**ABOUT THIS TASK**
For the data that follows, state how many lines hold the string "rearrange", giving the number by itself.

**Records from a dataset**
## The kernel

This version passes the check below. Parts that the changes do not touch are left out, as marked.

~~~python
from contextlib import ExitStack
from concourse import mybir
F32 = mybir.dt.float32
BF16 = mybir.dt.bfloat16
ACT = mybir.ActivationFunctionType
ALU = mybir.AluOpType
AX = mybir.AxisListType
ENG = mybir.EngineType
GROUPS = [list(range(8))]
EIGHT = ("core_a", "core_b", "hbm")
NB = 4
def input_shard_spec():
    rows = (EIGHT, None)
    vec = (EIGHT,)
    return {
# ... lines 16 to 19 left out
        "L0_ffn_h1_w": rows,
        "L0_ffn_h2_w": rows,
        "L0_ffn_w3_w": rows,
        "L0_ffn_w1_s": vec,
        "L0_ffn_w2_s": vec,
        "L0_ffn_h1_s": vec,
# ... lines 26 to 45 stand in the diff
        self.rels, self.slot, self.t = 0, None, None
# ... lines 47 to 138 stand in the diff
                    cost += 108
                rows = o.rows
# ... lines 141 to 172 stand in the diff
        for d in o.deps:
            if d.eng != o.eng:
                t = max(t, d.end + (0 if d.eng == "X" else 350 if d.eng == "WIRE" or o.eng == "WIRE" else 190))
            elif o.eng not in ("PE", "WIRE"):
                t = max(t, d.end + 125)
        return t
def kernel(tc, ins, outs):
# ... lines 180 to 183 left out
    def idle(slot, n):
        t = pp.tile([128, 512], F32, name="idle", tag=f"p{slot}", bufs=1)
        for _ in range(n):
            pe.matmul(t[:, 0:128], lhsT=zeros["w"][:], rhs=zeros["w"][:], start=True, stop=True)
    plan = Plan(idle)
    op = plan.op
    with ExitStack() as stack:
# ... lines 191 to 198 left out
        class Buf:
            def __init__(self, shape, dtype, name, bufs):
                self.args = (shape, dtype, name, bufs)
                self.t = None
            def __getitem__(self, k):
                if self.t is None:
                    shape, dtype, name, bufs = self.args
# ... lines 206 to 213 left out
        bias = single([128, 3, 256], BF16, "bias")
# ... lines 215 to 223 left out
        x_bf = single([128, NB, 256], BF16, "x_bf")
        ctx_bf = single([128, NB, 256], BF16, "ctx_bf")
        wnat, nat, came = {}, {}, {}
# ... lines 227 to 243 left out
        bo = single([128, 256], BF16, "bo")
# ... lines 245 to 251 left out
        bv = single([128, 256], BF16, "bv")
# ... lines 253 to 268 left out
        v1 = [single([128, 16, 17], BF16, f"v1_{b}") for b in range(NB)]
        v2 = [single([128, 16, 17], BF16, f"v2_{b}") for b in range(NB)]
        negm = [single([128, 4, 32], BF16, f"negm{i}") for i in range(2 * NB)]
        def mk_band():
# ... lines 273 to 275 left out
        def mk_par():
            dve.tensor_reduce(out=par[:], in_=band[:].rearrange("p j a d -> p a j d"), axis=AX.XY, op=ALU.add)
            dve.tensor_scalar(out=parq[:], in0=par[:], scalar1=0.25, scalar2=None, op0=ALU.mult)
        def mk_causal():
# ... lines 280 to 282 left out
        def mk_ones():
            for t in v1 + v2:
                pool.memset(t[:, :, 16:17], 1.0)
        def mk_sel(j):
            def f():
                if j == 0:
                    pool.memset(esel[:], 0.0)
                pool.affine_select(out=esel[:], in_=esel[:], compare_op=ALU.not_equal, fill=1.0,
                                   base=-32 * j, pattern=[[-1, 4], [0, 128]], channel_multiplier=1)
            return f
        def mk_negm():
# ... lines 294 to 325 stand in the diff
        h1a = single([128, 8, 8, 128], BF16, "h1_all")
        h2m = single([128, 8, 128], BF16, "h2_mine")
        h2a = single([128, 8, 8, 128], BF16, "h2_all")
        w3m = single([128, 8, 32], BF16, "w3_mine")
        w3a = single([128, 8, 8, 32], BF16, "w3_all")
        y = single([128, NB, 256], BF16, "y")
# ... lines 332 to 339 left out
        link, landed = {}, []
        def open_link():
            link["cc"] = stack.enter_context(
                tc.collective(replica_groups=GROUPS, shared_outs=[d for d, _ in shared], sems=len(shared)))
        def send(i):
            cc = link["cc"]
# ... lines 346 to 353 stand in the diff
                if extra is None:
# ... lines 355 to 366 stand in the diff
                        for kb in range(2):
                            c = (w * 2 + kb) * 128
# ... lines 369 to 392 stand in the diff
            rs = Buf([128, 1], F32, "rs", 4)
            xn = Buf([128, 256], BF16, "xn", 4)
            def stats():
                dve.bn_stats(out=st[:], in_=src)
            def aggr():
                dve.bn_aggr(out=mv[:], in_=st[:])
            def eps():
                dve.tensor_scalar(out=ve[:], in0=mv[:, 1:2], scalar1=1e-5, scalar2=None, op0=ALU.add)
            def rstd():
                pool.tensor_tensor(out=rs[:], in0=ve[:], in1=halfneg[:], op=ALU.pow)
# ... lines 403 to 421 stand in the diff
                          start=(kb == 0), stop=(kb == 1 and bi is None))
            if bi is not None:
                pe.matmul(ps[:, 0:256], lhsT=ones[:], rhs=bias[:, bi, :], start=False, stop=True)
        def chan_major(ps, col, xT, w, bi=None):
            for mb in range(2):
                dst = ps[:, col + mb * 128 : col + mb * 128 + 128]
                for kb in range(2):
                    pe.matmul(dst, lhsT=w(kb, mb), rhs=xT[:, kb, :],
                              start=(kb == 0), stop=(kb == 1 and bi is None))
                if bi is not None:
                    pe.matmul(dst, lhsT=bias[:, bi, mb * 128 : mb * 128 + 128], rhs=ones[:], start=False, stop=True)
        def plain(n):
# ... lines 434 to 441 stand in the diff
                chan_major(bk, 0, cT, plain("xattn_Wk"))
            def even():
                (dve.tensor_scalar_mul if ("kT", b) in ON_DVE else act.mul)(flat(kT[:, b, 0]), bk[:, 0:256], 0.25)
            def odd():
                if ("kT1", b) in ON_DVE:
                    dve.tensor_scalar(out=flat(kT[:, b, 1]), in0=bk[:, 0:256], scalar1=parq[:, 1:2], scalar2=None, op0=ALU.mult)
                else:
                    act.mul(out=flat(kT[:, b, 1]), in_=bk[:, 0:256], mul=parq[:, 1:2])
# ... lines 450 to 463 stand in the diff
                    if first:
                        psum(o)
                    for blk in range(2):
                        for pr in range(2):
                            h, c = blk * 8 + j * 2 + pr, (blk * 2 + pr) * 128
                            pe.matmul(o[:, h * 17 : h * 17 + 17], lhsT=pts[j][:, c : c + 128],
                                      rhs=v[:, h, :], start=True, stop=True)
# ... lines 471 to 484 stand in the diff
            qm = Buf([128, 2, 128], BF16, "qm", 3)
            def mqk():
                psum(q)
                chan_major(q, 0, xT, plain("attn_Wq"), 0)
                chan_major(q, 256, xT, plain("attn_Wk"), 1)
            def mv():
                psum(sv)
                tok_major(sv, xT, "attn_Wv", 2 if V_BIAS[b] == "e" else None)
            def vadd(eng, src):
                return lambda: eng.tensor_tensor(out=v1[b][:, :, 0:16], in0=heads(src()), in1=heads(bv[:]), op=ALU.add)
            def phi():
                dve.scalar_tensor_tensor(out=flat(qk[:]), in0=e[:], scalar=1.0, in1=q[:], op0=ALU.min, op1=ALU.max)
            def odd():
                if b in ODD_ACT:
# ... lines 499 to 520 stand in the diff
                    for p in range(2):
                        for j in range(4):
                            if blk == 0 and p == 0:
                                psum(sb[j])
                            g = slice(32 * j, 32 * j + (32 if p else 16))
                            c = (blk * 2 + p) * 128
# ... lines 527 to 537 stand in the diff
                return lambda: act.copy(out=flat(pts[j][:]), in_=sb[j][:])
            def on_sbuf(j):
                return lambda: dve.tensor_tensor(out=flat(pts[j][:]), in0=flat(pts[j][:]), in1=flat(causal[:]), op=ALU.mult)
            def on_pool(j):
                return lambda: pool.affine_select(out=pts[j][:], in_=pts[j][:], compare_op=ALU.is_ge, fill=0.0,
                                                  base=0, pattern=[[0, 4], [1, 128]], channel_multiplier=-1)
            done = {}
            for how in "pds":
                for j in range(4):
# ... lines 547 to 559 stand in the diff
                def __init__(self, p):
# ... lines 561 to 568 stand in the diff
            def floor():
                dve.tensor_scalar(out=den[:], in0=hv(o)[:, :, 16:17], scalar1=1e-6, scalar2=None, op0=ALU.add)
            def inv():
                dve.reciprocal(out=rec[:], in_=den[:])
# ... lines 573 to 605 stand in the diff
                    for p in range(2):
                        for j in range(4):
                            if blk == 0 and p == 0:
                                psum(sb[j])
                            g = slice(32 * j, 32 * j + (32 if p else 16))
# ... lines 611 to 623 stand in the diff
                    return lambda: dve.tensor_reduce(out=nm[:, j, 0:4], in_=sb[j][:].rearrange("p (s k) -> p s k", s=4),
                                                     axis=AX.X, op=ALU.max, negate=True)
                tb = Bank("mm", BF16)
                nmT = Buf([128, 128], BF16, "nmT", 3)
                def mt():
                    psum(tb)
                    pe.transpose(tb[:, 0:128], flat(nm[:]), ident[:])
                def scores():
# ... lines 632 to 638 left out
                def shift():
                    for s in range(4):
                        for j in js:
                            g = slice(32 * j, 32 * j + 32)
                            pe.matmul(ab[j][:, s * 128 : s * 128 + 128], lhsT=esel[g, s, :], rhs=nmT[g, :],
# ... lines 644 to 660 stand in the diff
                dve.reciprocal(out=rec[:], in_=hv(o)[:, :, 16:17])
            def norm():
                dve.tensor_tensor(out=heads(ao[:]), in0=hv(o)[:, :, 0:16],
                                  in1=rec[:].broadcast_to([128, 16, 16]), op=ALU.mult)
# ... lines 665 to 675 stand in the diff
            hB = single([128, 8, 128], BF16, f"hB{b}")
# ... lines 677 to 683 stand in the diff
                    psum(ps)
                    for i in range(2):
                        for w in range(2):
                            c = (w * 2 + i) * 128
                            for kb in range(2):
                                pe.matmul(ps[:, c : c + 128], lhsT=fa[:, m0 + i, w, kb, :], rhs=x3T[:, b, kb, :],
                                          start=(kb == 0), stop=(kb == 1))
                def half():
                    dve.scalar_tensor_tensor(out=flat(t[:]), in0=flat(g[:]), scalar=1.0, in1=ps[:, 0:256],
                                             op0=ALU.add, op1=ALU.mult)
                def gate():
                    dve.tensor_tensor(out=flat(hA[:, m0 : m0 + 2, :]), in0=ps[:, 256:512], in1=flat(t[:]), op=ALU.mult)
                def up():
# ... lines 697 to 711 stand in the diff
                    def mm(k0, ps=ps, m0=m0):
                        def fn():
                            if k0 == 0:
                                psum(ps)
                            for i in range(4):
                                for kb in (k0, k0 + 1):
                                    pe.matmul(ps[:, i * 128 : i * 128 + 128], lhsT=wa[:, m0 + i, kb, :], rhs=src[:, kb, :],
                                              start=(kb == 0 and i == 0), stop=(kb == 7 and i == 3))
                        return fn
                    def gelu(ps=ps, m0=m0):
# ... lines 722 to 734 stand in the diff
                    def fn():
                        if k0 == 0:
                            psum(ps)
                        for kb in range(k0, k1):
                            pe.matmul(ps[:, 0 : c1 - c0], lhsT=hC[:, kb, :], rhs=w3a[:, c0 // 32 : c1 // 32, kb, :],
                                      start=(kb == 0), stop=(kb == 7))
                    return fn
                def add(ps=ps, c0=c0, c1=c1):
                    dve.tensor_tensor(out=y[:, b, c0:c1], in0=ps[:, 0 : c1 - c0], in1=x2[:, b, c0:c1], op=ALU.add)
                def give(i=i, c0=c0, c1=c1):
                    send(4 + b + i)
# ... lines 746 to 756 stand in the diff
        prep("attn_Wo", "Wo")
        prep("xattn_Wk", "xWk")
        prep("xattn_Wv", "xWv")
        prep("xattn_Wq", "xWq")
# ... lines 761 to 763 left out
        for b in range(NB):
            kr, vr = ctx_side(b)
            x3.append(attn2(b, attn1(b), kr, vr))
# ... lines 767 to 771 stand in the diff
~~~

**OUTPUT OF THE TASK**
2